Opinión | Hércules CF
Los días perdidos

Rubén Torrecilla, todavía entrenador del Hércules, en la sala de prensa del Rico Pérez. / ALEX DOMINGUEZ
Con el club paralizado desde hace semanas por la espera inacabable a un sí cada vez más improbable de Jon Pérez Bolo, el Hércules languidece semana tras semana con un entrenador en el que ya nadie confía. A Torrecilla la historia blanquiazul le guarda un digno rincón por sacar a la entidad de la cuarta división en la que nunca debió caer, pero su nombre se escribe en pasado desde hace semanas.
La falta de toma de decisiones de Enrique Ortiz ha abocado al Hércules a una situación marciana: entrena día tras día con un entrenador sentenciado -que no se va porque aquí nadie renuncia a lo que tiene firmado-, unos jugadores alejados del nivel que entre y uno vendieron que tenían y una grada quejosa, que verdaderamente será molesta cuando vuelva a girar la cabeza hacia el palco.
Hoy el Hércules deambula por la 1ªRFEF, es colista después de seis jornadas y el entrenador, pese a saberse condenado, continúa en el cargo por la ineficacia de los despachos, incapaces de encontrar un sustituto que satisfaga a todas las opiniones, supeditadas siempre a la de Ortiz, defensor hasta lo inevitable de a quien hace menos de un año bautizó como su Simeone. Con la suspensión del partido contra el filial del Atlético del pasado viernes, se han perdido unos días idóneos para que el nuevo entrenador hiciera un mini stage con la plantilla, pulsara al nuevo vestuario y trabajara para sacar al equipo de una situación indigna.

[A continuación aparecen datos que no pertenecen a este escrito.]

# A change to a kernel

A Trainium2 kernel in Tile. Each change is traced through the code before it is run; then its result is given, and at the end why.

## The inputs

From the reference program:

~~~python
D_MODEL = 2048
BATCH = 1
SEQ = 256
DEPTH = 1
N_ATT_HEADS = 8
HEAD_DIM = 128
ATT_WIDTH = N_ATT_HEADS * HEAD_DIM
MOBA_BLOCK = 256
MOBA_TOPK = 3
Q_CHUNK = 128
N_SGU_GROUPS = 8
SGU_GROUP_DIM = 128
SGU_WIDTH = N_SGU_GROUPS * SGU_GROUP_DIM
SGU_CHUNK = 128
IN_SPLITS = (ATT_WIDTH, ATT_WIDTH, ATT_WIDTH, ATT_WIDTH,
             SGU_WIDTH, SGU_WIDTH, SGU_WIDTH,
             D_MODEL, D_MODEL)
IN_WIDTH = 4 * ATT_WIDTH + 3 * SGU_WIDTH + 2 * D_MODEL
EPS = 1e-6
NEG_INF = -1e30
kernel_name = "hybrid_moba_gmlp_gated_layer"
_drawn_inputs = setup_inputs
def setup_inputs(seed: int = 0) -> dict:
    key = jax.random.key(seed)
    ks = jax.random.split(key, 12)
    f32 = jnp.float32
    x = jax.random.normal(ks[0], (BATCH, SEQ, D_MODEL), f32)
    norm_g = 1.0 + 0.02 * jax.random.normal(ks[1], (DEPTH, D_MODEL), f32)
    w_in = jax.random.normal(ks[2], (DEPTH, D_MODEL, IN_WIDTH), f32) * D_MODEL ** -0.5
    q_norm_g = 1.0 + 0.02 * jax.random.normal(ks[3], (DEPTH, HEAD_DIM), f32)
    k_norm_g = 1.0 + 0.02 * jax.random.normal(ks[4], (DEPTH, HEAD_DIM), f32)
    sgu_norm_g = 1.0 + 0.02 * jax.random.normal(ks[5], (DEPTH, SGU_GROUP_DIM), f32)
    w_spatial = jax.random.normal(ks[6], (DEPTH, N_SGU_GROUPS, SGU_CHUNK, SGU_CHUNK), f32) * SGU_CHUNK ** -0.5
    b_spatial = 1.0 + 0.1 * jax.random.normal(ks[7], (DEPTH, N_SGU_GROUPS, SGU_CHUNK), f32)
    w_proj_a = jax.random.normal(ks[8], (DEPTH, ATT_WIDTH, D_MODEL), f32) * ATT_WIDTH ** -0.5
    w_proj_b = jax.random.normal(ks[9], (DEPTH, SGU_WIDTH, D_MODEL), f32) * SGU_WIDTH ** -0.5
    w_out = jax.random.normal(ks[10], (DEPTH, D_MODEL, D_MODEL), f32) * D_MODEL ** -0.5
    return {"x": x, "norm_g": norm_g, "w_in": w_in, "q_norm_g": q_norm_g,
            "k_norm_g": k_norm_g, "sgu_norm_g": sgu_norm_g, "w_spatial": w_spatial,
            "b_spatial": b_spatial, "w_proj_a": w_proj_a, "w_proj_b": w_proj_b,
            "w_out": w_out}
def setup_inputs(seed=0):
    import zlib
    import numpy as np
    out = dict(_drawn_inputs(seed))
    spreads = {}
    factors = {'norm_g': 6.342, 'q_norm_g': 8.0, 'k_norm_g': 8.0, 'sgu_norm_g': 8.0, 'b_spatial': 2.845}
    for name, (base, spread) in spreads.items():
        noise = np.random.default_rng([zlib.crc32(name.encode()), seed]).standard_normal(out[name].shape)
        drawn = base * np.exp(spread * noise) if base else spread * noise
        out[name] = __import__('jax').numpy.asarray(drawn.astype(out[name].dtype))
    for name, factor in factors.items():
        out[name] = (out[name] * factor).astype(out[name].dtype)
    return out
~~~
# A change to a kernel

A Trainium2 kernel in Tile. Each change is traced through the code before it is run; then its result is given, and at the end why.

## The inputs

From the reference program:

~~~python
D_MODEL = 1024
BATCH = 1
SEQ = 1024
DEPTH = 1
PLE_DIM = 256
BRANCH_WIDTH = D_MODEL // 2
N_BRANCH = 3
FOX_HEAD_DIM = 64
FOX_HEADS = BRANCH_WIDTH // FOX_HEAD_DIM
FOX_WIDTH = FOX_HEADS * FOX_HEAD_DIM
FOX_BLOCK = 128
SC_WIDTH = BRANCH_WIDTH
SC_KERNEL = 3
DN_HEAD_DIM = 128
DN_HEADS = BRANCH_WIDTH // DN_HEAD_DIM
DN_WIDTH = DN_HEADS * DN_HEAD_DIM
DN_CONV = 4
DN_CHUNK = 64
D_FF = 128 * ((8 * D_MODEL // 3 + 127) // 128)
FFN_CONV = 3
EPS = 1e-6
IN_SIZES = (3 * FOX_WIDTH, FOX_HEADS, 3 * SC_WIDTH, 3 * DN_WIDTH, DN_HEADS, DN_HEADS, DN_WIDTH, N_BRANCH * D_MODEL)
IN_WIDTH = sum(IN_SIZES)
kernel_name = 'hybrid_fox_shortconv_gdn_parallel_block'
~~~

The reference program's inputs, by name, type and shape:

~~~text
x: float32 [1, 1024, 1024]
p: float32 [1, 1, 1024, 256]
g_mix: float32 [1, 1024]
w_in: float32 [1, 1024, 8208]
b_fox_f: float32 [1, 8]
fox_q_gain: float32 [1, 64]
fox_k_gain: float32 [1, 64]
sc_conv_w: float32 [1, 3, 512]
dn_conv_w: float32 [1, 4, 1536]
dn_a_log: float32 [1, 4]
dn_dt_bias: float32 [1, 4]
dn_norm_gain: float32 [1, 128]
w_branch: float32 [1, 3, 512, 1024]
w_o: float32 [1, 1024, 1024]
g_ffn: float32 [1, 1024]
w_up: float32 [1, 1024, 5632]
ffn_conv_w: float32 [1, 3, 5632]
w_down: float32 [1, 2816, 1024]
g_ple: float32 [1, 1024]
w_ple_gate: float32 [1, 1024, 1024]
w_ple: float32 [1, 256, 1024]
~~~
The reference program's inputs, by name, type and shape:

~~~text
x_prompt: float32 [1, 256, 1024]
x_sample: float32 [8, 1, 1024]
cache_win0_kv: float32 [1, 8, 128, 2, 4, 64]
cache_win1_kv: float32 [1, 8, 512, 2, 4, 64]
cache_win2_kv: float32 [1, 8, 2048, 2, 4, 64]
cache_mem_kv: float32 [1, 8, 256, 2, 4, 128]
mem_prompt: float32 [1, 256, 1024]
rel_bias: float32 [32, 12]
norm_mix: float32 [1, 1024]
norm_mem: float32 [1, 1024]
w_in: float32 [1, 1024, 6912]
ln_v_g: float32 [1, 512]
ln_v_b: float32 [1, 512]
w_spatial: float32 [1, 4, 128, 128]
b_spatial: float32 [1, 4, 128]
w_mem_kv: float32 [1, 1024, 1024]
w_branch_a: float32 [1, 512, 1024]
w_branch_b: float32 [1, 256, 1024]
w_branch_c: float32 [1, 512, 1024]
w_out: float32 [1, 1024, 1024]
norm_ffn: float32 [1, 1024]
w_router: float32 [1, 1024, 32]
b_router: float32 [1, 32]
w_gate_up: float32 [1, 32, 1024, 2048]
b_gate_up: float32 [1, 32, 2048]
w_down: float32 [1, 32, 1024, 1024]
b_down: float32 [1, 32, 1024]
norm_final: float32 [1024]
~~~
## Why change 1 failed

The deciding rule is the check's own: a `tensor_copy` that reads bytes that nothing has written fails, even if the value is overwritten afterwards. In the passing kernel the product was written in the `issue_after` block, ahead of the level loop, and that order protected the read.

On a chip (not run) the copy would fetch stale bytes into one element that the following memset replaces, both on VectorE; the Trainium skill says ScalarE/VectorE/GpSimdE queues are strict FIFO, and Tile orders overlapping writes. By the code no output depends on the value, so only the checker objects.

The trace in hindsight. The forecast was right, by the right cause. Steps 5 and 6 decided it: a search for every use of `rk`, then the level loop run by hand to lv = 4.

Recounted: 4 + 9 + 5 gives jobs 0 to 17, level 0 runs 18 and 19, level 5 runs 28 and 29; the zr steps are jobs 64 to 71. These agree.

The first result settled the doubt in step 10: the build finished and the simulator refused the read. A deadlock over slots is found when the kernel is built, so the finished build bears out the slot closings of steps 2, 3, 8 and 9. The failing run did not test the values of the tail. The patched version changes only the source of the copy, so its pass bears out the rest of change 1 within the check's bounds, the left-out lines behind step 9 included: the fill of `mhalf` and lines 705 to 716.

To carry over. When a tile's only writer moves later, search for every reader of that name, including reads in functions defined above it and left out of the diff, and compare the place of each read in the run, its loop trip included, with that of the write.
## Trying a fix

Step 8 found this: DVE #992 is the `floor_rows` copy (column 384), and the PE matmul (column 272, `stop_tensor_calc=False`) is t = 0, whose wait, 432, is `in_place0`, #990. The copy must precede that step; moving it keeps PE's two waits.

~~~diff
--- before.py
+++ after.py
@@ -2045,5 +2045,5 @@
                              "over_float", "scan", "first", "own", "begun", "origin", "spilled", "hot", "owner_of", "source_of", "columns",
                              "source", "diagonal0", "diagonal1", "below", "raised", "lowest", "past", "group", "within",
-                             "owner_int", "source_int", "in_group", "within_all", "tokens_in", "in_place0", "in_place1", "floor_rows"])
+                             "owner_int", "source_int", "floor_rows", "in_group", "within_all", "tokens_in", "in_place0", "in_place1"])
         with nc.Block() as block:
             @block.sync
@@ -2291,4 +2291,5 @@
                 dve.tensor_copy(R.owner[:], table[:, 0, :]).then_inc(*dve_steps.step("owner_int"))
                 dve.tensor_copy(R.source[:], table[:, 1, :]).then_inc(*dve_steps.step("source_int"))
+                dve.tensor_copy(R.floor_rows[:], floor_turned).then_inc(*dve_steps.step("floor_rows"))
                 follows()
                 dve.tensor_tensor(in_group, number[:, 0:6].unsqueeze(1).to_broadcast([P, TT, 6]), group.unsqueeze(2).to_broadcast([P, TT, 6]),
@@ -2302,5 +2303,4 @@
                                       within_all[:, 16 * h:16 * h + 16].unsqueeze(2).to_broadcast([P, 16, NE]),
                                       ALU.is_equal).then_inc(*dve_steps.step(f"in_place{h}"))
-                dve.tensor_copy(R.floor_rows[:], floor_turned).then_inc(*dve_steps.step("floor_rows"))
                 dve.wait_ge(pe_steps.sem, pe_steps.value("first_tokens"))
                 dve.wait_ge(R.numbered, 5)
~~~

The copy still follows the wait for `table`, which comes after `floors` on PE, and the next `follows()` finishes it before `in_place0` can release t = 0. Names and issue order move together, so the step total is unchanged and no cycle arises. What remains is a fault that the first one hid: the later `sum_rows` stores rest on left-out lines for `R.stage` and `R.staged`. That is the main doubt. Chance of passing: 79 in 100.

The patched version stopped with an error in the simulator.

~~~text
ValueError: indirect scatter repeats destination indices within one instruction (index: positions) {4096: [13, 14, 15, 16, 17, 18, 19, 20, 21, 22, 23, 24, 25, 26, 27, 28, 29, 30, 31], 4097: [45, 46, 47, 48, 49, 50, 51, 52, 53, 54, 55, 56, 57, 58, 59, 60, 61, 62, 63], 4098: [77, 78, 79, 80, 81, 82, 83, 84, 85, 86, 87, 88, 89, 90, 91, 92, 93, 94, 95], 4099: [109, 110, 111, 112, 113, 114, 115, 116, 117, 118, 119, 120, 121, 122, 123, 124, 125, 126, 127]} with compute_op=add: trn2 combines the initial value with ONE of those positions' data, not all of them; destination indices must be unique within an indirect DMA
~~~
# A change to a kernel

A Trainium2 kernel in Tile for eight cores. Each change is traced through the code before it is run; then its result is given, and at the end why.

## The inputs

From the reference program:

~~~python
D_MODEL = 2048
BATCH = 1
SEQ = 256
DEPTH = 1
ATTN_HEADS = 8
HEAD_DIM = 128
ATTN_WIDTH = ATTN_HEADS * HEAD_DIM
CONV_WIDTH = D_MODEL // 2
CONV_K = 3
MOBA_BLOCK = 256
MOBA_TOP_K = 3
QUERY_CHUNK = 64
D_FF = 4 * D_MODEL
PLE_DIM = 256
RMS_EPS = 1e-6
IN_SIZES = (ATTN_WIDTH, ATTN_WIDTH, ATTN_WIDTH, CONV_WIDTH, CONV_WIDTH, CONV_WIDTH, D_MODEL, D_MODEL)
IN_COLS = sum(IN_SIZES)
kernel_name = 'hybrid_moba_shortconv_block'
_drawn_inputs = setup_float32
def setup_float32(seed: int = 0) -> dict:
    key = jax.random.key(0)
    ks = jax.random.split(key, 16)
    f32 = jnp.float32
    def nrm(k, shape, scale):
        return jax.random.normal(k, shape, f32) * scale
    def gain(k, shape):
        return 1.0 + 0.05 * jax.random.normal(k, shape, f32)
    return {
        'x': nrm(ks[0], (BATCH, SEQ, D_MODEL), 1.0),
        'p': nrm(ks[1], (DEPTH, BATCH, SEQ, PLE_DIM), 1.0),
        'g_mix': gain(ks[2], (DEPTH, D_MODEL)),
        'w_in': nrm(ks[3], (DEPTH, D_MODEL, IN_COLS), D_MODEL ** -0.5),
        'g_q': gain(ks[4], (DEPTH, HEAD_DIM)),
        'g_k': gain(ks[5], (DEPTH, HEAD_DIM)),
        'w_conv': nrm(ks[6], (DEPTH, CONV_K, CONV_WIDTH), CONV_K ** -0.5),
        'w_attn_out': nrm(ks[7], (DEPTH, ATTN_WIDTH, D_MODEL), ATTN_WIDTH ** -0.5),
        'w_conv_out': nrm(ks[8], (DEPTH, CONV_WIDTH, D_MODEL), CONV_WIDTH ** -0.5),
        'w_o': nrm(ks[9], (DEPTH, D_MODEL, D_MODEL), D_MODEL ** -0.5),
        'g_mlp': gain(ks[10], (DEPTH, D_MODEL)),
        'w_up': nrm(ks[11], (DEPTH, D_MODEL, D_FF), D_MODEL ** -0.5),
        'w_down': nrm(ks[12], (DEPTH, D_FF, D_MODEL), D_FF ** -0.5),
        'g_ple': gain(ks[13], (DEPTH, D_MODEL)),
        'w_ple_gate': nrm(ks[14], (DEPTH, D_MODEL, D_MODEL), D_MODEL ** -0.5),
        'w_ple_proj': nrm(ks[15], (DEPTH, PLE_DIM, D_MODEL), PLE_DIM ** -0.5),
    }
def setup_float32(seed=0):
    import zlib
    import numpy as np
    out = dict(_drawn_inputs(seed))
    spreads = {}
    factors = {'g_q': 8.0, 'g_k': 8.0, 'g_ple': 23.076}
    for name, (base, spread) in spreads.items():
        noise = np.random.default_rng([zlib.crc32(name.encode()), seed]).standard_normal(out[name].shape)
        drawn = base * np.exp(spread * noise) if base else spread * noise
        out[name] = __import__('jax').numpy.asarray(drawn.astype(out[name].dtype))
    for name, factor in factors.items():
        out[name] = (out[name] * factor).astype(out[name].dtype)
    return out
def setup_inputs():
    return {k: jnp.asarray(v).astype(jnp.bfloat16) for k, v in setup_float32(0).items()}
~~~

En el seno del club y en buena parte del entorno, el paso por el ostracismo más absoluto que fue la 2ªRFEF ha suavizado el día a día de la tercera categoría, que hasta hace tres o cuatro años era motivo justificado por el que hasta el herculano más comedido se rasgara las vestiduras. Entonces ni siquiera bastaba estar en los puestos de "play-off" de ascenso a Segunda, buena cuenta puede dar de ello Pacheta; mucho menos navegar dentro de los diez primeros, pregúntenle a Siviero. Hoy poco queda de aquel Hércules, envejecido de golpe en la última década. Menos aún hay ya del lustroso club de los setenta ni de aquel pujante de antes de la Guerra Civil, del que solo hablan las hemerotecas.
El rastro de sangre de los últimos tiempos no ha servido, sin embargo, para que el Hércules entre mínimamente por el aro de lo exigible a un club profesional y ello es la mejor explicación a la actual situación; la de una entidad sobrepasada por decenas de clubes menores en bagaje histórico, en afición e incluso en valor de muchos de sus jugadores, pero que disponen de unas estructuras aseadas entre las que figuran una ciudad deportiva, una cantera cuidada y un poco de sensatez y mimo entre quienes rodean a la propiedad.
Mientras Bolo, Oltra o cualquier otro técnico de mayor vuelo barruntan la oferta, el club no avanza si sigue con un entrenador en el que ya nadie cree, tampoco el vestuario. Entre tanto, nada de malo tendría si alguien se fijara en el técnico del filial, un Roberto Campillo que es todo lo que la entidad no mira: alguien de la casa, alicantino y miembro de una hornada de técnicos jóvenes y actualizados que acallaría todas las voces de quienes desde dentro piden métodos de esta época. Al menos así el club no perdería días, puede ser que incluso estuviera invirtiéndolos.